The LCRT would be more expensive and far more complicated to execute than FarSide’s 128-antenna approach. But it would also provide extremely accurate data, giving us a clearer view of, say, how galaxies were formed 12.5 billion years ago. By capturing the longest wavelengths, Mather says, it might map a picture of “a very simple universe, where there were no stars yet, no galaxies, just some blobs” showing the density of dark matter. “Finding that,” he continues, “would be very cool.”

Bandyopadhyay’s team will use the $500,000 to run complex simulations testing different ways rovers might build the enormous dish. They have a pretty good idea of what will work. Instead of a tower, they’ll use a simplified design in which the telescope’s receiver will hang on wires strung across the crater—a spider perched precipitously above its web. The web will be a lattice of aluminum mesh, composed of radial wires running from the lander—situated at the bottom of the crater—up to the rim. Circumferential wires will electrically connect them.

To build it, half of the landing craft, carrying the light, durable mesh that will make up the webbed dish, would land in the crater. The other half, carrying DuAxel rovers designed by JPL, would split off and land at the crater’s rim. The rovers are 4-wheeled workhorses with two axles that can separate and reconnect with each other. Half of each rover would anchor to the rim, then belay its partner down to the main lander on the crater floor. The crawler would attach to the aluminum mesh at the lander, then climb back up the crater, unfurling the web behind it, which could simply unfold, like a giant fishing net. After making its way back up the rim, each rover would anchor the dish’s radial lift wires in place.

And if that won’t work, Bandyopadhyay has a second plan. “Another idea is to not use robots, but to fire harpoons into the crater wall” from the landing craft at the bottom of the crater, he says, with the rovers helping to tension the aluminum mesh dish.

Needless to say, all three project concepts are up against some major challenges. The NIAC funding is just a drop in the bucket; each would cost more than $1 billion to develop, build, and become operational. (“I would like to say to anyone who has money that if you give me $5 billion, I can launch this tomorrow,” Bandyopadhyay says.) 

There’s also the problem of labor. All three projects propose using rovers, which would need to hibernate to survive the -173 Celcius temperatures of the lunar night—which lasts 14 Earth days. And it’s unclear if it would be best to use rovers that are automated, or operated by astronauts on the moon, in orbit, or on Earth. Most of all, the precise strokes of orchestrating not just a successful landing but also a flawless rover-based construction project on a vast scale are … let’s say, yet to be determined.

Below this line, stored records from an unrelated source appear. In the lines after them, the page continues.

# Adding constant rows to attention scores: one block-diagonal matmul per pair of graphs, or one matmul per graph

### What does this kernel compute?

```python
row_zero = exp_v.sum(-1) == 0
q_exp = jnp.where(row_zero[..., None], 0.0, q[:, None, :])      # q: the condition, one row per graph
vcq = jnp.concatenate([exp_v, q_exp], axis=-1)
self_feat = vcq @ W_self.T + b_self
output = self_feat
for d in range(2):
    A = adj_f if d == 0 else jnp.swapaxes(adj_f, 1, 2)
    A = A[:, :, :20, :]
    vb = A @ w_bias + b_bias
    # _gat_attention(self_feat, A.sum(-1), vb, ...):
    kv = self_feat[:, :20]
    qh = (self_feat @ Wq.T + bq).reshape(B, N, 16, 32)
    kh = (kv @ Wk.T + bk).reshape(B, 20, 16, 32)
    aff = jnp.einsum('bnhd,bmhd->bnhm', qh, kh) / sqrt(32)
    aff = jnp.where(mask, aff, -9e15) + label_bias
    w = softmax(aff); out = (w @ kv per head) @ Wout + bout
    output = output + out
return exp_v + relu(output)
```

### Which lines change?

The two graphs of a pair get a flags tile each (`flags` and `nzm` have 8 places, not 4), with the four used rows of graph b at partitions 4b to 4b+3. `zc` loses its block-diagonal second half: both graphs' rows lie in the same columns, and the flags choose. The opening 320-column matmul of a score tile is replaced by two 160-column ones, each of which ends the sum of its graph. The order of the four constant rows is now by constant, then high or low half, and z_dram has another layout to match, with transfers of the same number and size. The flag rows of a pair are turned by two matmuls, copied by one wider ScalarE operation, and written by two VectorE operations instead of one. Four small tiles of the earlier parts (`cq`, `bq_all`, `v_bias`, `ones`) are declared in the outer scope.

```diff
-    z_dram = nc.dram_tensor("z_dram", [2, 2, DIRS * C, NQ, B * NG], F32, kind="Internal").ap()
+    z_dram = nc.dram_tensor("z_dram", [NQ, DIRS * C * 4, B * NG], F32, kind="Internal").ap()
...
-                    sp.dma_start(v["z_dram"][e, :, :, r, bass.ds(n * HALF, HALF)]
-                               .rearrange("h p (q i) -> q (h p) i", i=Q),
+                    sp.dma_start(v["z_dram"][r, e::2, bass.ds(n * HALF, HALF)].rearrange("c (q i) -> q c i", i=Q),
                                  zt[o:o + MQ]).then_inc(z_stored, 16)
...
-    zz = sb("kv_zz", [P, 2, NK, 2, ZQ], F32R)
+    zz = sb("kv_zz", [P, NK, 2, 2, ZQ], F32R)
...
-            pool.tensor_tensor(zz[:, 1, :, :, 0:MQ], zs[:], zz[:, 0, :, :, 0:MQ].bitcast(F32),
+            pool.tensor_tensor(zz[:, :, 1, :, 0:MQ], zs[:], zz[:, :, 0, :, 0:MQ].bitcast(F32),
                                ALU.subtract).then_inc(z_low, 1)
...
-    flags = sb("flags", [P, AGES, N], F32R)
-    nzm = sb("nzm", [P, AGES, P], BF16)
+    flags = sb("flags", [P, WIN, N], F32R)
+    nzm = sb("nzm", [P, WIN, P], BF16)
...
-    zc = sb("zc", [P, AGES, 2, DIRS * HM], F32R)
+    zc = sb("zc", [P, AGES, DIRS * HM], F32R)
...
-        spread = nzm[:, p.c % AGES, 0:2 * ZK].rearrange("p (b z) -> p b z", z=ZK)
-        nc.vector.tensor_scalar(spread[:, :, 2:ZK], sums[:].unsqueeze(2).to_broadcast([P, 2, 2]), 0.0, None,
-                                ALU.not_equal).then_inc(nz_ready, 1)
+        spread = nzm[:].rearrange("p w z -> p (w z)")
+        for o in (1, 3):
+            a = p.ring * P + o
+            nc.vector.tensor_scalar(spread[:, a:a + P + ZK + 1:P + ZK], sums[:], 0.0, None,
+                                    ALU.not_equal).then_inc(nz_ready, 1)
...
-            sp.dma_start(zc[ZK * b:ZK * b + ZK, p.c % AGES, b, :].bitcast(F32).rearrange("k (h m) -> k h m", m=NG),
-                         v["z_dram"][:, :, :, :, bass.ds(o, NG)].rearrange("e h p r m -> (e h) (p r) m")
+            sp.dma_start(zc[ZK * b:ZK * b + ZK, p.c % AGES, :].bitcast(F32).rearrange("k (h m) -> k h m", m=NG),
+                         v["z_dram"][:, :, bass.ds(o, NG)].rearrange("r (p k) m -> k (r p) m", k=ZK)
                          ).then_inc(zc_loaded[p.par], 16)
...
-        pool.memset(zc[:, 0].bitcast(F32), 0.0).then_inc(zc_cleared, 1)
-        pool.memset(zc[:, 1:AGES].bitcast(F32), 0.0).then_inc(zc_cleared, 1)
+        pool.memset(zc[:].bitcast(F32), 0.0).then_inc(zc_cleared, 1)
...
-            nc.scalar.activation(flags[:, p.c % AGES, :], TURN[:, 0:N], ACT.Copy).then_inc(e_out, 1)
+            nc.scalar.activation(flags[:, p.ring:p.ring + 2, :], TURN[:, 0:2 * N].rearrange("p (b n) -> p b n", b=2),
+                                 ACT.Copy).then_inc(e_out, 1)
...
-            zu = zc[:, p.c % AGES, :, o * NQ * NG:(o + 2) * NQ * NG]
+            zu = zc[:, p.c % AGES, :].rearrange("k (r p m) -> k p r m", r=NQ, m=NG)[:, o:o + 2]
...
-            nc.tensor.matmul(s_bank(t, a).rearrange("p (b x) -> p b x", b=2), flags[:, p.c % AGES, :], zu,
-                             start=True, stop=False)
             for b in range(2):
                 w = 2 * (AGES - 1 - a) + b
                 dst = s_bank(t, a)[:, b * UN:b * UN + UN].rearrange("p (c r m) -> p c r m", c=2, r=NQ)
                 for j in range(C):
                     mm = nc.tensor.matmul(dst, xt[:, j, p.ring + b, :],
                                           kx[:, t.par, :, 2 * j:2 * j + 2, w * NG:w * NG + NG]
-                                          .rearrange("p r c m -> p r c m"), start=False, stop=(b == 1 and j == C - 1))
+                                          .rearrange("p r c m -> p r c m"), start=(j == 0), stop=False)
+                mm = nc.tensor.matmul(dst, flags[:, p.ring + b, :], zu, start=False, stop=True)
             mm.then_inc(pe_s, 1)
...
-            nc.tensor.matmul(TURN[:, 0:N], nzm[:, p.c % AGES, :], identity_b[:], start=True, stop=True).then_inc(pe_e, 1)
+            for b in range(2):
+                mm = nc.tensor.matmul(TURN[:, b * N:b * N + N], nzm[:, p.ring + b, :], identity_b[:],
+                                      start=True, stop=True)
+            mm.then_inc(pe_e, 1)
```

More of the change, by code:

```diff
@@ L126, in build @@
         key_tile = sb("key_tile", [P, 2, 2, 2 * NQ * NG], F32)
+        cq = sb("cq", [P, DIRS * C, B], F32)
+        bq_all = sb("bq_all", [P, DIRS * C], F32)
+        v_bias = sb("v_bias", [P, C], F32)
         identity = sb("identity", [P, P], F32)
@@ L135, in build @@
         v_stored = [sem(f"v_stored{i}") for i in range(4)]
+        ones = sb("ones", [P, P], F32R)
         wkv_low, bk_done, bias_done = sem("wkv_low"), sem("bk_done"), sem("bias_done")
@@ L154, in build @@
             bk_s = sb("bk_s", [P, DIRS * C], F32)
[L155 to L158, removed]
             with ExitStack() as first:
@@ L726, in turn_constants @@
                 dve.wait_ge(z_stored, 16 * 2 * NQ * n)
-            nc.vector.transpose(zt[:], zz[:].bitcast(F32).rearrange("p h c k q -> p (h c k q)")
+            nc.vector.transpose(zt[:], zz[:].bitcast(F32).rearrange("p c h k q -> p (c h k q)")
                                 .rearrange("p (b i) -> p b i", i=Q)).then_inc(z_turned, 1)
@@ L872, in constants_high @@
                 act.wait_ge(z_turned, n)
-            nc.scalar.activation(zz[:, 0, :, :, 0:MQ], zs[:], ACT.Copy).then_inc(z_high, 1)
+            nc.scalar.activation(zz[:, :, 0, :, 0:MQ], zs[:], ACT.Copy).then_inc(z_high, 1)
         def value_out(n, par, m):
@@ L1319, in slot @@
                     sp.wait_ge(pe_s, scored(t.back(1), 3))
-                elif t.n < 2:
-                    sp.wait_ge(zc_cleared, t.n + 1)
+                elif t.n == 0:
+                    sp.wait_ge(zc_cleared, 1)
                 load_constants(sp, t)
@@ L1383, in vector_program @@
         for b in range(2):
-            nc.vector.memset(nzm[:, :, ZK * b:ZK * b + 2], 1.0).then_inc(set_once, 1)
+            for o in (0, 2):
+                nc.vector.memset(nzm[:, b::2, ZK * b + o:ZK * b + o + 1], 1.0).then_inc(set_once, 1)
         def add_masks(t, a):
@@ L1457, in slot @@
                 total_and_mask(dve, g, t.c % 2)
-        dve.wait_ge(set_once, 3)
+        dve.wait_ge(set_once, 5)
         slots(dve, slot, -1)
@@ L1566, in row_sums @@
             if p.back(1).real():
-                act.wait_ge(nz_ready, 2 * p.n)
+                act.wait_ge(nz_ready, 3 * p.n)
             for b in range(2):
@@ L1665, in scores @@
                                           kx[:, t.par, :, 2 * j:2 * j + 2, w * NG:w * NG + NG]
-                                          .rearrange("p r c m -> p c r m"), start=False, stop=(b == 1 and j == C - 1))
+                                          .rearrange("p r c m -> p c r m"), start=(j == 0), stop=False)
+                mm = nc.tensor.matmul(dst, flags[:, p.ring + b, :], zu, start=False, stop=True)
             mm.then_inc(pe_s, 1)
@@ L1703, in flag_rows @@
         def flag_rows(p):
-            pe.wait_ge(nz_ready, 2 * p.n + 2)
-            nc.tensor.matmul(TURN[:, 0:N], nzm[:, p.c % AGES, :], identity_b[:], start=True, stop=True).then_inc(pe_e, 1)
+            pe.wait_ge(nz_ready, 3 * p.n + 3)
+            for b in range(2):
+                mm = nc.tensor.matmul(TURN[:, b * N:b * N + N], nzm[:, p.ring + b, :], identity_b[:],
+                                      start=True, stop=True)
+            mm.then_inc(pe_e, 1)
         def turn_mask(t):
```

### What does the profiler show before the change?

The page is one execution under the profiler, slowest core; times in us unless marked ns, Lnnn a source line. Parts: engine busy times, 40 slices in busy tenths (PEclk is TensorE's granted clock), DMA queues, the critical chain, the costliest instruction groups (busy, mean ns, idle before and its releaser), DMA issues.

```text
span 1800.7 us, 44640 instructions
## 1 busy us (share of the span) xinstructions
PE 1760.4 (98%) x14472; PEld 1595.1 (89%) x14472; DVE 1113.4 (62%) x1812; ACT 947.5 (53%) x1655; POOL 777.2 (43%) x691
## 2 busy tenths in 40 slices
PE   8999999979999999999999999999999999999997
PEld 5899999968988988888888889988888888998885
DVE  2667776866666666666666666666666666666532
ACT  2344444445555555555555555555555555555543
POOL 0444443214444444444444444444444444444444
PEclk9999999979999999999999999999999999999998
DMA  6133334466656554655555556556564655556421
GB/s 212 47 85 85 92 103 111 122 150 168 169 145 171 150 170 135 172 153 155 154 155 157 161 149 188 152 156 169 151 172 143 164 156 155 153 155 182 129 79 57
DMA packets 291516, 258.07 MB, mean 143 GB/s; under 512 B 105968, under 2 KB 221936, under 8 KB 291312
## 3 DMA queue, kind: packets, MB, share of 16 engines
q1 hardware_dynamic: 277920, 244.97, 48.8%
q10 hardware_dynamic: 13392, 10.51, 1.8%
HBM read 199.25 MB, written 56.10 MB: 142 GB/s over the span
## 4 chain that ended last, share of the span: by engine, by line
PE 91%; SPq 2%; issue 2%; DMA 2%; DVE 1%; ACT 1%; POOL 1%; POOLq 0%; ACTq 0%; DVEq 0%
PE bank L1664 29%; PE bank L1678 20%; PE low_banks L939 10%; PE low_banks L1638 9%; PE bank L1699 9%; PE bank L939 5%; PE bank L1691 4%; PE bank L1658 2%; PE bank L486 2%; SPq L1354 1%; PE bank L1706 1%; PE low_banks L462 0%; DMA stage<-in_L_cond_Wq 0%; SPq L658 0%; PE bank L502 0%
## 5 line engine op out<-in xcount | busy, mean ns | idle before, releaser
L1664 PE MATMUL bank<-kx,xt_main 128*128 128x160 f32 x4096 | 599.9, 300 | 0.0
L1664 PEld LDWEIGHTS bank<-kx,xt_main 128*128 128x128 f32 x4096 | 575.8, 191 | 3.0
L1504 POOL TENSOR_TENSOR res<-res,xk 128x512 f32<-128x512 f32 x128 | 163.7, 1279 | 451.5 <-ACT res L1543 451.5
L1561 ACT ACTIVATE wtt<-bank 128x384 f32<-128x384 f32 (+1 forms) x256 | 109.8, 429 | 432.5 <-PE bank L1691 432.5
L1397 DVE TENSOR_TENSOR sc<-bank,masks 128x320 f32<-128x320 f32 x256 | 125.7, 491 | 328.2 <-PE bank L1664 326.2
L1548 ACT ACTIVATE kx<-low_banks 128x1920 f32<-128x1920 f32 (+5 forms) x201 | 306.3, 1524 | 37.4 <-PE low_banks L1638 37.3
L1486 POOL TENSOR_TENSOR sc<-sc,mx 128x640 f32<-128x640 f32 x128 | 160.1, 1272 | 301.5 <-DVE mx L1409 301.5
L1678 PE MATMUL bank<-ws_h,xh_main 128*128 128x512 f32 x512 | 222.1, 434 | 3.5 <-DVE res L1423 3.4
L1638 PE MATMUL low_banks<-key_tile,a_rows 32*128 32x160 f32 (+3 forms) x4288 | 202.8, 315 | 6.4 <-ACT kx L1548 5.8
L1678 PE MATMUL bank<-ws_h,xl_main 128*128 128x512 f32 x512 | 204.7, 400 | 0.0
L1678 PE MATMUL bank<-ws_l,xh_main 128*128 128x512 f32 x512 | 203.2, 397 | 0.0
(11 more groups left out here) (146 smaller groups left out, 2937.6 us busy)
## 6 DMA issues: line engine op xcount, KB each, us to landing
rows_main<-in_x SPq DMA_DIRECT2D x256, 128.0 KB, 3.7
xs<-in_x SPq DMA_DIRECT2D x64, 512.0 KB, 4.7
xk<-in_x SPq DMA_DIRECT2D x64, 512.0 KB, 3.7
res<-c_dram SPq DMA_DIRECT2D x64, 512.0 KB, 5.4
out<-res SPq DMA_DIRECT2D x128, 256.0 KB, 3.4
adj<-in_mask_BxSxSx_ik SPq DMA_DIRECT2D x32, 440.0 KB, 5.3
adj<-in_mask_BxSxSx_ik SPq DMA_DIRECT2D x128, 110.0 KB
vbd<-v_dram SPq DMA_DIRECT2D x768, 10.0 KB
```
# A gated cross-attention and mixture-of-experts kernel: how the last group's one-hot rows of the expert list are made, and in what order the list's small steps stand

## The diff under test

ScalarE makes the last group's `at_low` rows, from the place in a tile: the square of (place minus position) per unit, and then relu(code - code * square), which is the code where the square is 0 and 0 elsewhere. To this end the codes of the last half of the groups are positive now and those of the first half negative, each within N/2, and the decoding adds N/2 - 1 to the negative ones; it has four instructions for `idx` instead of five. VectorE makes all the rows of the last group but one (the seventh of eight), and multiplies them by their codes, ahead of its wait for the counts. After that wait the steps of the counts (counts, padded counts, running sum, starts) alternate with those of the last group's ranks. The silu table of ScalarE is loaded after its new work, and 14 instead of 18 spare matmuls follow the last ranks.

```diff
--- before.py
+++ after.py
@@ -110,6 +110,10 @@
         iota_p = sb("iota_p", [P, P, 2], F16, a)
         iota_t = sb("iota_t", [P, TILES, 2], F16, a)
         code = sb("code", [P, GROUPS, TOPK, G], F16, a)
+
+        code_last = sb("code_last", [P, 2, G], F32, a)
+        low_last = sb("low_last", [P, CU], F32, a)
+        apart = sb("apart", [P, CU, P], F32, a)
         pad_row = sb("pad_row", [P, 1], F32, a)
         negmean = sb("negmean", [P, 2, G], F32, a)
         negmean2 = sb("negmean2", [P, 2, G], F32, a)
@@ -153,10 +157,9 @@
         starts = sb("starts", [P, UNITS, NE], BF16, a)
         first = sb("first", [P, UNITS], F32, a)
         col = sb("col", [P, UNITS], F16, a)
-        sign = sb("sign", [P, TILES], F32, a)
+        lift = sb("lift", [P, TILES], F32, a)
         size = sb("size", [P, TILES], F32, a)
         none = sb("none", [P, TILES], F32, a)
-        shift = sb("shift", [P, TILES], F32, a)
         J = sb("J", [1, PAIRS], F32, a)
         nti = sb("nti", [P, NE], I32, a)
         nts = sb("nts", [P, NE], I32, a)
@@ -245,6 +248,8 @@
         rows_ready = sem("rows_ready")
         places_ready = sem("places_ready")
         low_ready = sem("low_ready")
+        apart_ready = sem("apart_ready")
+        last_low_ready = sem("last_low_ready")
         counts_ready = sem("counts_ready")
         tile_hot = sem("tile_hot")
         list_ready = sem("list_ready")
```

On an optimal schedule, FarSide could begin operations before the end of the decade; FarView in the 2030s; and the LCRT by 2040. “I would personally be very surprised to see it launch before I retire,” Bandyopadhyay says.

In the meantime, other projects may help us understand the secrets of the Cosmic Dark Ages. The new James Webb telescope, which is expected to launch this fall to study the Cosmic Dawn, may provide data that could help scientists extrapolate backwards into the Dark Ages. And researchers are working to better study the more limited neutral hydrogen frequencies that they can observe from Earth.

But until they either reach the far side or run out of time, Bandyopadhyay, Burns, and others will keep shooting for the moon. “I’m a child of optimism and science fiction,” he says. “I want—not for myself, but for my grandkids or great-grandkids—to enable space travel, matter and antimatter engines, and things like that. And we’ll be nowhere then if we don’t seek answers to fundamental questions like ‘What is the universe made of?’ right now.”